Segment Start: Dataset extract

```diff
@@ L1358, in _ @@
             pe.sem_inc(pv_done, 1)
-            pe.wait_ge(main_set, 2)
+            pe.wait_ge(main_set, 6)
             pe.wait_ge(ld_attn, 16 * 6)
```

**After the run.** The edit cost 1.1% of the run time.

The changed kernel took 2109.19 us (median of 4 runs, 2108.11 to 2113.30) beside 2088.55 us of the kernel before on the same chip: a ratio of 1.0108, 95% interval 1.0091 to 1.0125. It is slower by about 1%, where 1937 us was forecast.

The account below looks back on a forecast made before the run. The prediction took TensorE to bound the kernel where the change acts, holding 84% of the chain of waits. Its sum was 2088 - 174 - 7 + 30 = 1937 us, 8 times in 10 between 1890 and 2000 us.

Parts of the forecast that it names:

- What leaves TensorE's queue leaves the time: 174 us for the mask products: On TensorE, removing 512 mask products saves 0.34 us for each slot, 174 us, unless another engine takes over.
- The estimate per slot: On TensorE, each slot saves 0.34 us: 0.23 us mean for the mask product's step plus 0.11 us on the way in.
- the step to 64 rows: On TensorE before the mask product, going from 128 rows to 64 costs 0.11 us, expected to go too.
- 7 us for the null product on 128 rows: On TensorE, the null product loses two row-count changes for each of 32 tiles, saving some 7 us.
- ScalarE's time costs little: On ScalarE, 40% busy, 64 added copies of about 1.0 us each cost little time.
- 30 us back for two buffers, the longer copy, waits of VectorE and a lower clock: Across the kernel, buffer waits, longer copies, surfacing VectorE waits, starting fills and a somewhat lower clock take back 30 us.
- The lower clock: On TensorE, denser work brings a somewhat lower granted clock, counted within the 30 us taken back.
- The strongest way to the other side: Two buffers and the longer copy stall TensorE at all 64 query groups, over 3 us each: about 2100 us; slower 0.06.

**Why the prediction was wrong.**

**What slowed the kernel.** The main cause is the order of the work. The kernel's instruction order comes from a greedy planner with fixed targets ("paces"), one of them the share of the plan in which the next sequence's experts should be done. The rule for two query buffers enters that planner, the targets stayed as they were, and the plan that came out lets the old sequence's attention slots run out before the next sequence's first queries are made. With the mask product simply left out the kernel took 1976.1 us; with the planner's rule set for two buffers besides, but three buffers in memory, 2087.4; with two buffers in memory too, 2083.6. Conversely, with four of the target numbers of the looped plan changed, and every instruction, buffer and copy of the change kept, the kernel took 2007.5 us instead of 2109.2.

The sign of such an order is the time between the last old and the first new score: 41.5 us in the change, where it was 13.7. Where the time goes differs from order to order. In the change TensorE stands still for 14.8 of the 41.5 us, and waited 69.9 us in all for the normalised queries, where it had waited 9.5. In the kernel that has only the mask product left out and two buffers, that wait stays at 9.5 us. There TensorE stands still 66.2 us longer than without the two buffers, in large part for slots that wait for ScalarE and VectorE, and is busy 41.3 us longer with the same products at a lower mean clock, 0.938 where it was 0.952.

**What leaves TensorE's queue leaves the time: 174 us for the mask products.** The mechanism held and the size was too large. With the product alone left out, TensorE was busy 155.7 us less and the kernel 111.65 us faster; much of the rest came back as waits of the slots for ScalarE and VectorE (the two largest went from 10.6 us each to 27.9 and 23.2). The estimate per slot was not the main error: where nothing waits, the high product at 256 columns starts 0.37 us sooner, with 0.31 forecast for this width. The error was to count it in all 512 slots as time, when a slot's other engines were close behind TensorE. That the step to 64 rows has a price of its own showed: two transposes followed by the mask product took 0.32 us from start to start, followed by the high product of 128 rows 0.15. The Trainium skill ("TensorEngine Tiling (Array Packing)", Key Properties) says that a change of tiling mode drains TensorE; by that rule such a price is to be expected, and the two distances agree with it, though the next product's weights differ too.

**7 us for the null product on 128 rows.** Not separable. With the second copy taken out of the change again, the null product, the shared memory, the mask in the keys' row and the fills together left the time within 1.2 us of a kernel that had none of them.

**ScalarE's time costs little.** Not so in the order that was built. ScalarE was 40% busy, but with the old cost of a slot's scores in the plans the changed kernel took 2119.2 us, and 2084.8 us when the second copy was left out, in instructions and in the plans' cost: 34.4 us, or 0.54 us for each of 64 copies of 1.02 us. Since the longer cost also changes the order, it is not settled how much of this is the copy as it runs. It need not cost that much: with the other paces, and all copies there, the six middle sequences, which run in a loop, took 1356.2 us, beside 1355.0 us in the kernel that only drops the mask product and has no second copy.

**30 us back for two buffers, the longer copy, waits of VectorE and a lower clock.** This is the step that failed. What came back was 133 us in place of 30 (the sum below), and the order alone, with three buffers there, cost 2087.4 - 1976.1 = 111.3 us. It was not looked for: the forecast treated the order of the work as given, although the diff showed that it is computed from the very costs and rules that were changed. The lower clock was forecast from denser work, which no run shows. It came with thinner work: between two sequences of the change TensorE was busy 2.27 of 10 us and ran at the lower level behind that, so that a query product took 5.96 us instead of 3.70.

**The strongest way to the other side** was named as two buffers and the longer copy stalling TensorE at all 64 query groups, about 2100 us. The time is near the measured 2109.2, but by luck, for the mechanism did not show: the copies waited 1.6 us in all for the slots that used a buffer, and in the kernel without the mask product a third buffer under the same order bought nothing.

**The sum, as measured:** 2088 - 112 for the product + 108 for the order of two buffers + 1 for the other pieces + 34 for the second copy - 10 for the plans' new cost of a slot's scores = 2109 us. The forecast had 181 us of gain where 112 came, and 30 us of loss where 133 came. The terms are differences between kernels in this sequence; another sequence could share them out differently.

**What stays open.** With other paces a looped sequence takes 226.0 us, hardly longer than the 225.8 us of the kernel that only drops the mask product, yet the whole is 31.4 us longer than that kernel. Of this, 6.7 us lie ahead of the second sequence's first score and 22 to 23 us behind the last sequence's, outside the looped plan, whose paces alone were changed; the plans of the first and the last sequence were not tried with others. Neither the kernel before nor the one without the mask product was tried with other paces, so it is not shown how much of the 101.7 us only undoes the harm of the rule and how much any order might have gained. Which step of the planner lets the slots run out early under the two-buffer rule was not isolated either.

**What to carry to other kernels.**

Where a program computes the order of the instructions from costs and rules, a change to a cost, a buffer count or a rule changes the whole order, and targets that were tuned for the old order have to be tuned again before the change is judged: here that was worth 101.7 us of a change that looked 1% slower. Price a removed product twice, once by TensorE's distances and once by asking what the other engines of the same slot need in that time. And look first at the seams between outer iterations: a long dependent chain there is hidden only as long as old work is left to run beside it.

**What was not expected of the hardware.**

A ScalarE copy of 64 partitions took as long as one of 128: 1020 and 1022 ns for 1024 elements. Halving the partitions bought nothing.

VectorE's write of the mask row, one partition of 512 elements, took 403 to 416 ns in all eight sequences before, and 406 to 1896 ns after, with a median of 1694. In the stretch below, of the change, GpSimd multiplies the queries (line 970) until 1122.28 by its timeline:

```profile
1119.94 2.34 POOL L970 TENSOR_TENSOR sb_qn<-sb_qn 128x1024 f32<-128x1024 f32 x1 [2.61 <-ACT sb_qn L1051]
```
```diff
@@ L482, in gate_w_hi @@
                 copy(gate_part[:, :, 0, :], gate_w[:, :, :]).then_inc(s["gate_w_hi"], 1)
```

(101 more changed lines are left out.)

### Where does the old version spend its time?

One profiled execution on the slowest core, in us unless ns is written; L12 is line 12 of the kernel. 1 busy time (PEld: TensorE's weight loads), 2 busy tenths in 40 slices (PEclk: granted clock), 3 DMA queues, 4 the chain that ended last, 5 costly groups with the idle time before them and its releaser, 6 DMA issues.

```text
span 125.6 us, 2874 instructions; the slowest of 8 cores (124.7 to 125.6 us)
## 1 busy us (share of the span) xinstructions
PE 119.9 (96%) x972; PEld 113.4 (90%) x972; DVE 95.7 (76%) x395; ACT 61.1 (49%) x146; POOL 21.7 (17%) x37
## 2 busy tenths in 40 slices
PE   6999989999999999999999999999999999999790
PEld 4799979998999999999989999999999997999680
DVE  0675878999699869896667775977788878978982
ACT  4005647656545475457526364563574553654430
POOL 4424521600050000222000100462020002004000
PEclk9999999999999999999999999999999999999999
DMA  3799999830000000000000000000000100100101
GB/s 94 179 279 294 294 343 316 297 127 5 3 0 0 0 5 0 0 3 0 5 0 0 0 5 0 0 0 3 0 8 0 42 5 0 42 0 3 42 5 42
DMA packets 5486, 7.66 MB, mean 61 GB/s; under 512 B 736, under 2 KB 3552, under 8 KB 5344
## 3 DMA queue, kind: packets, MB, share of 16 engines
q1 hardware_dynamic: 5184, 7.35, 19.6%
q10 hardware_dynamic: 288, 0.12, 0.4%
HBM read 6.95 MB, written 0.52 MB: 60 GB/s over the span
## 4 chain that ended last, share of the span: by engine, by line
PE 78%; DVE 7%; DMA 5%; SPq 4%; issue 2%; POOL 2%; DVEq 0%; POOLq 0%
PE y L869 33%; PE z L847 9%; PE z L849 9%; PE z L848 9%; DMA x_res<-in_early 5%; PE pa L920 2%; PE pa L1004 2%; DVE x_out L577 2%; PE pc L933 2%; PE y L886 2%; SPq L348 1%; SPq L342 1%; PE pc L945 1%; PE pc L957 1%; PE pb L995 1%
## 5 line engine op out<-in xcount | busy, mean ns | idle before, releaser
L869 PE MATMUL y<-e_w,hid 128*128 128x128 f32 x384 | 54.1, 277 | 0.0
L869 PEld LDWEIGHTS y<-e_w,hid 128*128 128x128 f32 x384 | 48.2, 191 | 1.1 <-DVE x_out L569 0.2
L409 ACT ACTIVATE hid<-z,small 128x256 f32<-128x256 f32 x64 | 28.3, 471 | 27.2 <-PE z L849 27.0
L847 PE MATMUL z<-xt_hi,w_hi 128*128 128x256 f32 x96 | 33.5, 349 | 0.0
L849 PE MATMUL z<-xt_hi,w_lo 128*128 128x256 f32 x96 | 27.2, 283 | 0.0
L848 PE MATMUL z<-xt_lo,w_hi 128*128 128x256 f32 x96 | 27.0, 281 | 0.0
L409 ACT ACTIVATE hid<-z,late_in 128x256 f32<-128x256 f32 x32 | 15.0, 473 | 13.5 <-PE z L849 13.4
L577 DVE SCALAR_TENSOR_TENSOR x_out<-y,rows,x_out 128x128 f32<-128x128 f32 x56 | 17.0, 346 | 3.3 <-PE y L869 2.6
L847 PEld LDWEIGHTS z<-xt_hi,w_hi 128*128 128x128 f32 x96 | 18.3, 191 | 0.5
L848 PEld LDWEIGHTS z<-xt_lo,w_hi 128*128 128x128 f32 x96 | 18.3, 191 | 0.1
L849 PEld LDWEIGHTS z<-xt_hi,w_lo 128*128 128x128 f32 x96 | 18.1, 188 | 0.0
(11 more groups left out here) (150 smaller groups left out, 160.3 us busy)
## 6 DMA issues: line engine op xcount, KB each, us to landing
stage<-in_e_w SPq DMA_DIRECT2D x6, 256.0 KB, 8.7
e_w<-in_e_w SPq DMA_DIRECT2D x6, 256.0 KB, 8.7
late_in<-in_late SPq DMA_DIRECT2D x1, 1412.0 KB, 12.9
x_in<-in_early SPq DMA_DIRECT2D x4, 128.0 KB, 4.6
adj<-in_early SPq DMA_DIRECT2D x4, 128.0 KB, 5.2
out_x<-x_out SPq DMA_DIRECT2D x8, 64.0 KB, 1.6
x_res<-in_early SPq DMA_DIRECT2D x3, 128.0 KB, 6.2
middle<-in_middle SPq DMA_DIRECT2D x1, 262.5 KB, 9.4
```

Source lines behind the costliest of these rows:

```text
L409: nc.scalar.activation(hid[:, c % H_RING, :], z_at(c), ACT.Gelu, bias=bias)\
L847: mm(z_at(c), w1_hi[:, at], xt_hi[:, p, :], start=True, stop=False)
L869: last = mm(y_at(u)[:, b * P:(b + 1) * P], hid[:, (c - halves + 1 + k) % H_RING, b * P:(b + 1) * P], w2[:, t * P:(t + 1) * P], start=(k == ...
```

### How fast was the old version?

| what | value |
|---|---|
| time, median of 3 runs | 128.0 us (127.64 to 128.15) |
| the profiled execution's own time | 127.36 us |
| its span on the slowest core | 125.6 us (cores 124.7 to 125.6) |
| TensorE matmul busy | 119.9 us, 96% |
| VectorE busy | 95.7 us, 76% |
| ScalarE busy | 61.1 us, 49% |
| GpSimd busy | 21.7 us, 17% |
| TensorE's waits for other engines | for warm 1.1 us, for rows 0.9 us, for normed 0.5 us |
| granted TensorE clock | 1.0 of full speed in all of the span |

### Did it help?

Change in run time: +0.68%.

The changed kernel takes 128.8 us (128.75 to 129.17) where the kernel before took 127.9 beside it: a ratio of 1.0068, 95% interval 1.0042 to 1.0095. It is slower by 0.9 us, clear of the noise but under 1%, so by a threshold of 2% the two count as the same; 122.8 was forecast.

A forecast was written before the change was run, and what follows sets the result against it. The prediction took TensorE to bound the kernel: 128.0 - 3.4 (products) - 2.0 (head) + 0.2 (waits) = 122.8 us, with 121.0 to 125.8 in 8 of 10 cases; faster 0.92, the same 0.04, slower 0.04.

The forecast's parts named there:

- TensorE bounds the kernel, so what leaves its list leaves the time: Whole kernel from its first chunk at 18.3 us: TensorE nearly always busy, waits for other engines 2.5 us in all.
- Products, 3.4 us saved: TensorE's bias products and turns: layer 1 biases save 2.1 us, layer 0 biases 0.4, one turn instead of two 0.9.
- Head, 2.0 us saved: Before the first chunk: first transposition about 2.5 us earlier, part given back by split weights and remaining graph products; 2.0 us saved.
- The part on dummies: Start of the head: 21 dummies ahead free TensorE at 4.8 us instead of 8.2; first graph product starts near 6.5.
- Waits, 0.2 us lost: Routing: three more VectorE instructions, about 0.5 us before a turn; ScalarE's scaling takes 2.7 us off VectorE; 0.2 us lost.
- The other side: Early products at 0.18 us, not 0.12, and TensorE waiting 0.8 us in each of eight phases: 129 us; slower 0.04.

Segment End: Dataset extract

_Work order_. Retype only the lines above between the line with "not isolated either." and the line with "to other kernels.**", counting those two lines as well, and keep every character as it is.

_Task result_.
**What stays open.** With other paces a looped sequence takes 226.0 us, hardly longer than the 225.8 us of the kernel that only drops the mask product, yet the whole is 31.4 us longer than that kernel. Of this, 6.7 us lie ahead of the second sequence's first score and 22 to 23 us behind the last sequence's, outside the looped plan, whose paces alone were changed; the plans of the first and the last sequence were not tried with others. Neither the kernel before nor the one without the mask product was tried with other paces, so it is not shown how much of the 101.7 us only undoes the harm of the rule and how much any order might have gained. Which step of the planner lets the slots run out early under the two-buffer rule was not isolated either.

**What to carry to other kernels.**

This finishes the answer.